Germany hits back at US patent waiver proposal for Covid-19 vaccines
Germany has rejected the Covid-19 vaccine patent proposal today, urging that production capacity is key to boosting vaccine output.
The country’s health minister said the primary challenge to increasing production volumes of vaccines is quickly and effectively transferring technology.
“The main issue is not patent protection but production capacity,” Jens Spahn, said at a news conference today.
“I would be delighted if the United States shows the same willingness to export vaccines that we in Germany do,” Spahn added.
The US’s patent proposal seeks to waiver patent protections that vaccines would typically receive, in hopes that manufacturing would pick up speed if restrictions on who can make what was eased.
In normal times, patents protect profits of the multinational companies that make drugs and vaccines, making it illegal for rivals to turn out copycat versions for up to 20 years.
Amid a roaring pandemic that has emphasised worldwide inoculation, some say there is a cause for ditching the traditional patented pathway.
“This is a global health crisis, and the extraordinary circumstances of the Covid pandemic call for extraordinary measures,” the US’s trade representative, Katherine Tai, said.
UK
However, the Association of the British Pharmaceutical Industry hit back at the idea yesterday, saying it is ‘not the solution’ to unequal supplies of the jabs.

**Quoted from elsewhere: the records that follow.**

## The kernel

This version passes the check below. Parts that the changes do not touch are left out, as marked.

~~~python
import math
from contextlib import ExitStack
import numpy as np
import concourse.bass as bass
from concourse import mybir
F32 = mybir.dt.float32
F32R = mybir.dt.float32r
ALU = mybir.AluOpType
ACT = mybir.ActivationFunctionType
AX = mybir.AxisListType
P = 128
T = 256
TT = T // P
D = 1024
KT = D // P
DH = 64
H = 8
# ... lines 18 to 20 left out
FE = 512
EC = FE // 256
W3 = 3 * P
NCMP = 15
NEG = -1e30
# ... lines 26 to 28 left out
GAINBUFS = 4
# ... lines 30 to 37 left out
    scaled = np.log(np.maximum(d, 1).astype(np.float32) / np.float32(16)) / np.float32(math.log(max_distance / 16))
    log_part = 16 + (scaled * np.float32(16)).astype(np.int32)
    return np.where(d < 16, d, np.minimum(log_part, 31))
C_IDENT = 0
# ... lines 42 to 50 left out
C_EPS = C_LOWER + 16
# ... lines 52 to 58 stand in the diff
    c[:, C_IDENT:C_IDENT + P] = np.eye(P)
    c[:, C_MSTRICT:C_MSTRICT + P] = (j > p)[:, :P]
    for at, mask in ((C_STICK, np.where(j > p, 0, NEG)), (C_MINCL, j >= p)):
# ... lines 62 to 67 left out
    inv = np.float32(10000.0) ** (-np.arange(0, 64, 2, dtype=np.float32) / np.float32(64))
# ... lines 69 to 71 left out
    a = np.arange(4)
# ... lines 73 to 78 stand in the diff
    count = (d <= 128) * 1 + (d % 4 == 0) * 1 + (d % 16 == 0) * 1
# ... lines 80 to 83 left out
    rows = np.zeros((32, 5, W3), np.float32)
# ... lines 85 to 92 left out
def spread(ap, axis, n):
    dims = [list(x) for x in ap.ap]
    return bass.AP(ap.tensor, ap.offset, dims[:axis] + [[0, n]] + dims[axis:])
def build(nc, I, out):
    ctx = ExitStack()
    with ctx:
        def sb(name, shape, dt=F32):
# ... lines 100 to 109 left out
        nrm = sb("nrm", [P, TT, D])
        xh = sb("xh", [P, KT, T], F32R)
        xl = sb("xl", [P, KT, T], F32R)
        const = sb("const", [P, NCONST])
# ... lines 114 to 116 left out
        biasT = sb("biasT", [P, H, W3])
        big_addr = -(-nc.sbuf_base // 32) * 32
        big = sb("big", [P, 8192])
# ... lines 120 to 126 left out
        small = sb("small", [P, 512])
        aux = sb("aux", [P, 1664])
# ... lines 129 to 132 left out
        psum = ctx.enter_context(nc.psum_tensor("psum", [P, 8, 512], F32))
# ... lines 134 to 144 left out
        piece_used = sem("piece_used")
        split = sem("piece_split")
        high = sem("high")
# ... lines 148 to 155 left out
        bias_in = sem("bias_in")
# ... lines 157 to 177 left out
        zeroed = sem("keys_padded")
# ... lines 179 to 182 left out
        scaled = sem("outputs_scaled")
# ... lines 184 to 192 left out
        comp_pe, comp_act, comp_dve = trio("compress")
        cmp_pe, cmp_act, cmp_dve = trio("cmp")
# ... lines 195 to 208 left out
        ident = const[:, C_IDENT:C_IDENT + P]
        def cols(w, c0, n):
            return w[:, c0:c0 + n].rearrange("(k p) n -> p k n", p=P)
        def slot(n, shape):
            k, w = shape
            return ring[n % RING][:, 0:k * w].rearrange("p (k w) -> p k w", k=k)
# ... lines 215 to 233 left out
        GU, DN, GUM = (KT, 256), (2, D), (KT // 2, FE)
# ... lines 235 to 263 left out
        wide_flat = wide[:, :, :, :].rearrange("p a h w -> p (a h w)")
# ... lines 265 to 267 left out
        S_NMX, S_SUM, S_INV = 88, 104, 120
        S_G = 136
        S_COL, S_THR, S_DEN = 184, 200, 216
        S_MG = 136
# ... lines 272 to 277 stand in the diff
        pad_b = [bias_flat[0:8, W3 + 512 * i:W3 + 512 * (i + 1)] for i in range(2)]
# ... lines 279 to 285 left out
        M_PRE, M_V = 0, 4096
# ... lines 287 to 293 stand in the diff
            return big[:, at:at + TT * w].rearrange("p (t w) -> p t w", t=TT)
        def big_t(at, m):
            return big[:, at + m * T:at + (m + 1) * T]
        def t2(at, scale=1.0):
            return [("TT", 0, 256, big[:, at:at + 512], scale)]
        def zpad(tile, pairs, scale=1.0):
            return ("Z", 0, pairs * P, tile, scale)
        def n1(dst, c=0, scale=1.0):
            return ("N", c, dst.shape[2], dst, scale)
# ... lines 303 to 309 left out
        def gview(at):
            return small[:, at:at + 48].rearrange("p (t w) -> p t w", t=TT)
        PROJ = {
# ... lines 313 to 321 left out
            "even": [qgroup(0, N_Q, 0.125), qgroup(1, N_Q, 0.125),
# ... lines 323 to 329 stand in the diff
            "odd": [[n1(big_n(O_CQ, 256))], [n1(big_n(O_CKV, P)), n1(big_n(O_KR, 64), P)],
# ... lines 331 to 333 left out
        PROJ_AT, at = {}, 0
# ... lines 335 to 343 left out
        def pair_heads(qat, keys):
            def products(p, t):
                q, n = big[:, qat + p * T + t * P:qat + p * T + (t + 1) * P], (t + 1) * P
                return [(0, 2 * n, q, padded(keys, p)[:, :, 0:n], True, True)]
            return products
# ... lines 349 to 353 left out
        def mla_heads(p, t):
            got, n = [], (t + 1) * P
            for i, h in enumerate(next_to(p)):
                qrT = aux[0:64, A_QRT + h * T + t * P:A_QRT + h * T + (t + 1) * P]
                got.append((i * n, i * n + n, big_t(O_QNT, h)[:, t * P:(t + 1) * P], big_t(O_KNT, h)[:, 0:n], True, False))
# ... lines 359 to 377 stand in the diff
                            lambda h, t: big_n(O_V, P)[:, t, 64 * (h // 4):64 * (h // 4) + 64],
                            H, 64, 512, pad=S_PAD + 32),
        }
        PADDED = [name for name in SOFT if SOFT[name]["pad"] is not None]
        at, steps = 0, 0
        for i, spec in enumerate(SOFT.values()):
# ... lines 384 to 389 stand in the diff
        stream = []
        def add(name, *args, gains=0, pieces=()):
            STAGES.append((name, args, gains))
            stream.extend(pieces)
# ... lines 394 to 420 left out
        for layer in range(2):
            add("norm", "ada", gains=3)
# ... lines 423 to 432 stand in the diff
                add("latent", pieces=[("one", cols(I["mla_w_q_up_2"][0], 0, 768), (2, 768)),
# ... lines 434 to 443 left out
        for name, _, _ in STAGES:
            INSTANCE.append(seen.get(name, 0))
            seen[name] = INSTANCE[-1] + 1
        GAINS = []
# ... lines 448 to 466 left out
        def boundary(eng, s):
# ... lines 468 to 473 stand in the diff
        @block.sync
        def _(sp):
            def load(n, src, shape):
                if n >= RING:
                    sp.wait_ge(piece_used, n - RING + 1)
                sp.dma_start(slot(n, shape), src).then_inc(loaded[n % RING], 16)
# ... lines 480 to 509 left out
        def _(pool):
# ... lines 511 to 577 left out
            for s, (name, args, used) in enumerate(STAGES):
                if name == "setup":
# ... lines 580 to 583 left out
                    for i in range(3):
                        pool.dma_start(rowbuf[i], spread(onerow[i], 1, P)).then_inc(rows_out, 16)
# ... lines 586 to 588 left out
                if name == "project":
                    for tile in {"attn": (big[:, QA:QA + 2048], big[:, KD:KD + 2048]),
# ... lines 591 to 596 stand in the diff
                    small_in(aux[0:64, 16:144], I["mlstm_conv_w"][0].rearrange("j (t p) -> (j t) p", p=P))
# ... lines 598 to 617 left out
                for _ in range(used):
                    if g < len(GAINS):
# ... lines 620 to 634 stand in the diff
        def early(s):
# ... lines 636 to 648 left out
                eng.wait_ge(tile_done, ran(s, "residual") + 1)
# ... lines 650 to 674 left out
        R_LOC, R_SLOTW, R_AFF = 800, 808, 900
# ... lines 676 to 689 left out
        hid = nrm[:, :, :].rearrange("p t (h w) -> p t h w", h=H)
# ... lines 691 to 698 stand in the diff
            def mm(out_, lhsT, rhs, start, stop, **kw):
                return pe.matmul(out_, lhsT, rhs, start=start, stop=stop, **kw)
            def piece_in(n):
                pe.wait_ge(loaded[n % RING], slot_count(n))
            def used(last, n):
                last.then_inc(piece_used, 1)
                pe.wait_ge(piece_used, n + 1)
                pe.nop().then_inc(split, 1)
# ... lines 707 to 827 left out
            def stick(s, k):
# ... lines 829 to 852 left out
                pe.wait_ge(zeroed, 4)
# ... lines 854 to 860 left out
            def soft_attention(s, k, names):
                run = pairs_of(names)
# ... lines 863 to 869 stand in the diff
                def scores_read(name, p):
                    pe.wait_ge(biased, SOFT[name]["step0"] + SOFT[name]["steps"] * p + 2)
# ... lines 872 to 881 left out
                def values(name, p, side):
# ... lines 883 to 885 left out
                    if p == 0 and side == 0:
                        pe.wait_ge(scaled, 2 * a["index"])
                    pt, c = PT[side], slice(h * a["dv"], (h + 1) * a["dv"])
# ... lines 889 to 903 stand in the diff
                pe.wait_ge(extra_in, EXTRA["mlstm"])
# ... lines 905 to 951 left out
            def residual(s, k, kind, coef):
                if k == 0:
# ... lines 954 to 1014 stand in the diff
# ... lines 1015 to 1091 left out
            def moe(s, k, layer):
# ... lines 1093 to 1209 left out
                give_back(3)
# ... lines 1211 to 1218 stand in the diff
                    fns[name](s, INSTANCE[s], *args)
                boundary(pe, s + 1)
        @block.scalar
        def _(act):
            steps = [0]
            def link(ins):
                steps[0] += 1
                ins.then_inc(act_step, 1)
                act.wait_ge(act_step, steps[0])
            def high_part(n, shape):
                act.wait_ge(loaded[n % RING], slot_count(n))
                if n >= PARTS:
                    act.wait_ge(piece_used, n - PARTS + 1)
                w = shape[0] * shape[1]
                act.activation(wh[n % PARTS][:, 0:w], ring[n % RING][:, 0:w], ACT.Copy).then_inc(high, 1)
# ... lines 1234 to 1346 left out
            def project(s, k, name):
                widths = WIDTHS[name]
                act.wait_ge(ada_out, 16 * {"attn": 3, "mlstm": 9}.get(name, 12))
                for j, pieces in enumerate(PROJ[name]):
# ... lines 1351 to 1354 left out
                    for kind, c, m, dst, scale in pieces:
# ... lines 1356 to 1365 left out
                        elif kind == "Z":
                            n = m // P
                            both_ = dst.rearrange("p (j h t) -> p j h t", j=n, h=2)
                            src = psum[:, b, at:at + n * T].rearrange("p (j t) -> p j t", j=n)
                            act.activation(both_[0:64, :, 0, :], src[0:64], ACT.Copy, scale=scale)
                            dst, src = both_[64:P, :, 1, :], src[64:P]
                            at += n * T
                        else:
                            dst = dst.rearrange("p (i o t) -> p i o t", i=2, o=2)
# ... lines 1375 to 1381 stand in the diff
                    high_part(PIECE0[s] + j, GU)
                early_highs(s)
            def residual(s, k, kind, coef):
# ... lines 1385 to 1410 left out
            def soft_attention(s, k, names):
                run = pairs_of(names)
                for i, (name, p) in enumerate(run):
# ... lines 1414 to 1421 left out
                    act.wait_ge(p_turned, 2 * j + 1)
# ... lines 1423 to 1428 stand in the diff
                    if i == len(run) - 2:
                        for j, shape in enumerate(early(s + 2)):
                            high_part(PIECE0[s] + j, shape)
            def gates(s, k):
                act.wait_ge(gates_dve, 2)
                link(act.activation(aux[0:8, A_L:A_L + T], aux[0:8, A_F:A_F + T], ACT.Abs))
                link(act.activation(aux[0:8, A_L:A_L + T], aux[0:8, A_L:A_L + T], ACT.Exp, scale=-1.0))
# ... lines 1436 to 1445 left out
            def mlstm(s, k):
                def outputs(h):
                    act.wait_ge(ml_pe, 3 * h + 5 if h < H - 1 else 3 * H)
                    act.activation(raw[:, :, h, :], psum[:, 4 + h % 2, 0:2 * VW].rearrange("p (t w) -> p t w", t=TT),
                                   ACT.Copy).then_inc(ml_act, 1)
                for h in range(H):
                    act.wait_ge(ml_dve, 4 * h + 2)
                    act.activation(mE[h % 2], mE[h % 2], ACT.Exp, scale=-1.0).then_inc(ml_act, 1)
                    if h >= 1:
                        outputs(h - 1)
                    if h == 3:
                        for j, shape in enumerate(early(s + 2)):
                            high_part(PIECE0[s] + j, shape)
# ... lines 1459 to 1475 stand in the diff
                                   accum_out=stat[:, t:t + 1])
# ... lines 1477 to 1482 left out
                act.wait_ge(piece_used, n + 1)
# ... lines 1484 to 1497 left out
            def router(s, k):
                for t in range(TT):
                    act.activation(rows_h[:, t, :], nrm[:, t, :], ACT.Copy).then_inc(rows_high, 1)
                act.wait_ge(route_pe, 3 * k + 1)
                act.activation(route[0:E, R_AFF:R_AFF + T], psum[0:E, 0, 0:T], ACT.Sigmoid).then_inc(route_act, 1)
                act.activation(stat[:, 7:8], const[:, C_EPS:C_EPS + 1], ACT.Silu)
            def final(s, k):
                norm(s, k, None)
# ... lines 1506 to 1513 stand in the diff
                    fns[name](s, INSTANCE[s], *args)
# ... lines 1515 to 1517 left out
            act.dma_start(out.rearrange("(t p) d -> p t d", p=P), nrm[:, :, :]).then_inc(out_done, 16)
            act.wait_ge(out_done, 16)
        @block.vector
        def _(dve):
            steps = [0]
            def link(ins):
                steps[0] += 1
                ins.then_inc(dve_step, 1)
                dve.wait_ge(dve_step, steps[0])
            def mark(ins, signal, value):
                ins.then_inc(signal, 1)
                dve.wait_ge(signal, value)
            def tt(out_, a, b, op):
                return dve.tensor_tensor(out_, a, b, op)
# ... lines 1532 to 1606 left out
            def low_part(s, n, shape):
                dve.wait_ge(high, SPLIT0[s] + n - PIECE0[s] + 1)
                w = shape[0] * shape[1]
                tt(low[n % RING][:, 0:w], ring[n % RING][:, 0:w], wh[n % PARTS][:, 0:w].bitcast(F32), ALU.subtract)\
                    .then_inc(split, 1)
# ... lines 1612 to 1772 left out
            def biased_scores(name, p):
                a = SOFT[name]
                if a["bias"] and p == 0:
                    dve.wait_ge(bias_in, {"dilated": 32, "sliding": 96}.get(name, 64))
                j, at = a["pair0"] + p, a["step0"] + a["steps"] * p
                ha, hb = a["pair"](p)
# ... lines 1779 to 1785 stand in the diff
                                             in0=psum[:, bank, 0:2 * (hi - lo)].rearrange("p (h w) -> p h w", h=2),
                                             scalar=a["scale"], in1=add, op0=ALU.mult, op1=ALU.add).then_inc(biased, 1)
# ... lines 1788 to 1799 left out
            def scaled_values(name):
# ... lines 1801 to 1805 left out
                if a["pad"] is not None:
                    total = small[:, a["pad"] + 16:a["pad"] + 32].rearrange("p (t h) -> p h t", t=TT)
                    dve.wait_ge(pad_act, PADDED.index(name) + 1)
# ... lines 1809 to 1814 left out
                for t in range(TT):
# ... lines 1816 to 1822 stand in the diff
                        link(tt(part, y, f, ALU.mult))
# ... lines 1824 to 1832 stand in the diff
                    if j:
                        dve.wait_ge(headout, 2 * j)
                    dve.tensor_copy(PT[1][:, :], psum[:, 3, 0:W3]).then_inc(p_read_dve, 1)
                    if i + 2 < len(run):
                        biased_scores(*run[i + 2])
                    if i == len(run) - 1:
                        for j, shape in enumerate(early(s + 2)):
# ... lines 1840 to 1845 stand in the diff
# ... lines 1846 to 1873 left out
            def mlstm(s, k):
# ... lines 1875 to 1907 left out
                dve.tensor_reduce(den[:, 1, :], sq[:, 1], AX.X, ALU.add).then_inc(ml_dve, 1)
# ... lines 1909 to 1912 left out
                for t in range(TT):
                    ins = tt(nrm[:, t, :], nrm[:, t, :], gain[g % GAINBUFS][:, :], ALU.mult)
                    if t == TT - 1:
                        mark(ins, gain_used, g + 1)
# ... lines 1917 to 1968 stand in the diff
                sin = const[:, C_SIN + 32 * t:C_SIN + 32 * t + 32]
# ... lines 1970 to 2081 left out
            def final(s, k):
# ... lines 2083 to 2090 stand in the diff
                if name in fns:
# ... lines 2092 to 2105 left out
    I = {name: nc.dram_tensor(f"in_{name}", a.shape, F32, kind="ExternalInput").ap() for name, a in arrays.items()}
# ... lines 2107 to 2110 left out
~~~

“In the short term, it will hinder vaccine scale-up and in the long term, significantly impact global investment into new vaccines and medicines,” the association said in a statement.
“Globally we must now focus on sharing excess doses of vaccines, maintaining the free movement of raw materials and properly funding COVAX – all of which the UK government has committed to doing.”
Germany
In their first major rift, the US and Germany have clashed on patent waiver commitments.

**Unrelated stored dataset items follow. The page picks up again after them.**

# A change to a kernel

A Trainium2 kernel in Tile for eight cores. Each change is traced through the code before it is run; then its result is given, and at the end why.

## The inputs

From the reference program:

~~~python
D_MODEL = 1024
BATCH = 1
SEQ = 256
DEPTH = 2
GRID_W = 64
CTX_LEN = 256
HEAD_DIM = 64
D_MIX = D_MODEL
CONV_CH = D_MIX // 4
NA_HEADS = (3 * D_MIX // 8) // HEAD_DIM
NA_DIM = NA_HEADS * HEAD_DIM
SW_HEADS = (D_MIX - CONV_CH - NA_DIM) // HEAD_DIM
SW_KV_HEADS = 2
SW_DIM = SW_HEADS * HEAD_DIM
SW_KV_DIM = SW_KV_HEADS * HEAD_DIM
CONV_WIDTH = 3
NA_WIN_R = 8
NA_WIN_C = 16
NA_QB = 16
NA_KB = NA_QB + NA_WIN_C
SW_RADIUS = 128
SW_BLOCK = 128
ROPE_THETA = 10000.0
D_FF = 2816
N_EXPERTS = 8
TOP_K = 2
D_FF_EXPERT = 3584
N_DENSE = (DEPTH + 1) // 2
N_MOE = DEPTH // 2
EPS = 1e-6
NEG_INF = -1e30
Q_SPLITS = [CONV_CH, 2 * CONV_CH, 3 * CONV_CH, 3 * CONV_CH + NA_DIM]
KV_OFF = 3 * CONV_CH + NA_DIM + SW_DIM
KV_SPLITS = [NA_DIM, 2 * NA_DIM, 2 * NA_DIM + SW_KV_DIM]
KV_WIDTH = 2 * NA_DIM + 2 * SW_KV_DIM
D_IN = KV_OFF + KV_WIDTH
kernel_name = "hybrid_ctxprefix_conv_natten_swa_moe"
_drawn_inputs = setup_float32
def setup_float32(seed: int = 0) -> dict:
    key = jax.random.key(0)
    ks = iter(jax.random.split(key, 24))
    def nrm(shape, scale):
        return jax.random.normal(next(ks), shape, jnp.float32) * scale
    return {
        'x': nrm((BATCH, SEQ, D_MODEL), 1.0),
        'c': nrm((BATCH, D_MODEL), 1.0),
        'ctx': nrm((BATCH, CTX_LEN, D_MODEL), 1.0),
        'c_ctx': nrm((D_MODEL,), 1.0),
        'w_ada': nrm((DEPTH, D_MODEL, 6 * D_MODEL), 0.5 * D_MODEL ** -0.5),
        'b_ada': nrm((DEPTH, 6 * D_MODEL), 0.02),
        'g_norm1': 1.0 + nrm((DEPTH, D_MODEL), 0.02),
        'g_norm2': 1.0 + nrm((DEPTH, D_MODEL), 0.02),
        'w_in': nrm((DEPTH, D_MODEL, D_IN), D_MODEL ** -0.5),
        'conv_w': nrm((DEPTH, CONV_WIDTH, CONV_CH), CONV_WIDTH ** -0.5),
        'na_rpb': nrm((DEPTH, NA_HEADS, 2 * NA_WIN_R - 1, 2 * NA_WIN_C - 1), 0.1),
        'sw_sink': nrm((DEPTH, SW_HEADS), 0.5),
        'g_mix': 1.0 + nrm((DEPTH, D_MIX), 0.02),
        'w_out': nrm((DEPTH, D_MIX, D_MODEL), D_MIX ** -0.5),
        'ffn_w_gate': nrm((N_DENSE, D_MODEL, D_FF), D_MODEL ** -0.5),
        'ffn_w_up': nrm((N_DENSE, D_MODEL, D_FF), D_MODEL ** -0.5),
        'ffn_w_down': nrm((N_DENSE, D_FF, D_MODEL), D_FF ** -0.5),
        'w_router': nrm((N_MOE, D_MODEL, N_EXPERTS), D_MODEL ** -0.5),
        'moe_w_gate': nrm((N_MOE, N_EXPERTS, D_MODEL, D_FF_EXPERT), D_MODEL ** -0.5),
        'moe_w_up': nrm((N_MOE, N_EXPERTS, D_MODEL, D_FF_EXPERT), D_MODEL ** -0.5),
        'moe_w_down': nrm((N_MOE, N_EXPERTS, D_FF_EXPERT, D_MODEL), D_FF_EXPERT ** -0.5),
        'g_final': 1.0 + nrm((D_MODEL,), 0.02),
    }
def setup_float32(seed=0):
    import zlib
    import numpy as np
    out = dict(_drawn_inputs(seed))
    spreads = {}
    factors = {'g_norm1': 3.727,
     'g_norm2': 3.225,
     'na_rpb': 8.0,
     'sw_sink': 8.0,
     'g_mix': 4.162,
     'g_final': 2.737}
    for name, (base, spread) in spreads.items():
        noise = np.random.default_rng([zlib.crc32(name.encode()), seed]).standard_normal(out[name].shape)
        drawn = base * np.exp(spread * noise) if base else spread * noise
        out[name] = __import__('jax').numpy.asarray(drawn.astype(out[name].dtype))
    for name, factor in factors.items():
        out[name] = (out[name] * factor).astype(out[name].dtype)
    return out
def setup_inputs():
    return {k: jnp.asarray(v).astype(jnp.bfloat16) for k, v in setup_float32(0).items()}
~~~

Berlin argued that a waiver would not increase production but instead would hinder future private-sector research.
“The US suggestion for the lifting of patent protection for Covid-19 vaccines has significant implications for vaccine production as a whole,” a German government spokeswoman said yesterday.
“The limiting factors in the production of vaccines are the production capacities and the high-quality standards and not patents,” she added, arguing that the companies were already working with partners to boost manufacturing capacity.
“The protection of intellectual property is a source of innovation and must remain so in the future.”
European Commission
The head of the European Commission, Ursula von der Leyen, has said the bloc was open to debate on the matter.
With the EU’s vaccination effort accelerating and 30 Europeans being vaccinated each second while exporting more than 200m doses, Von der Leyen said Europe was “also ready to discuss any proposals that address the crisis in an effective and pragmatic manner”.
“That’s why we are ready to discuss how the US proposal for a waiver on intellectual property protections for Covid-19 vaccines could help achieve that objective.”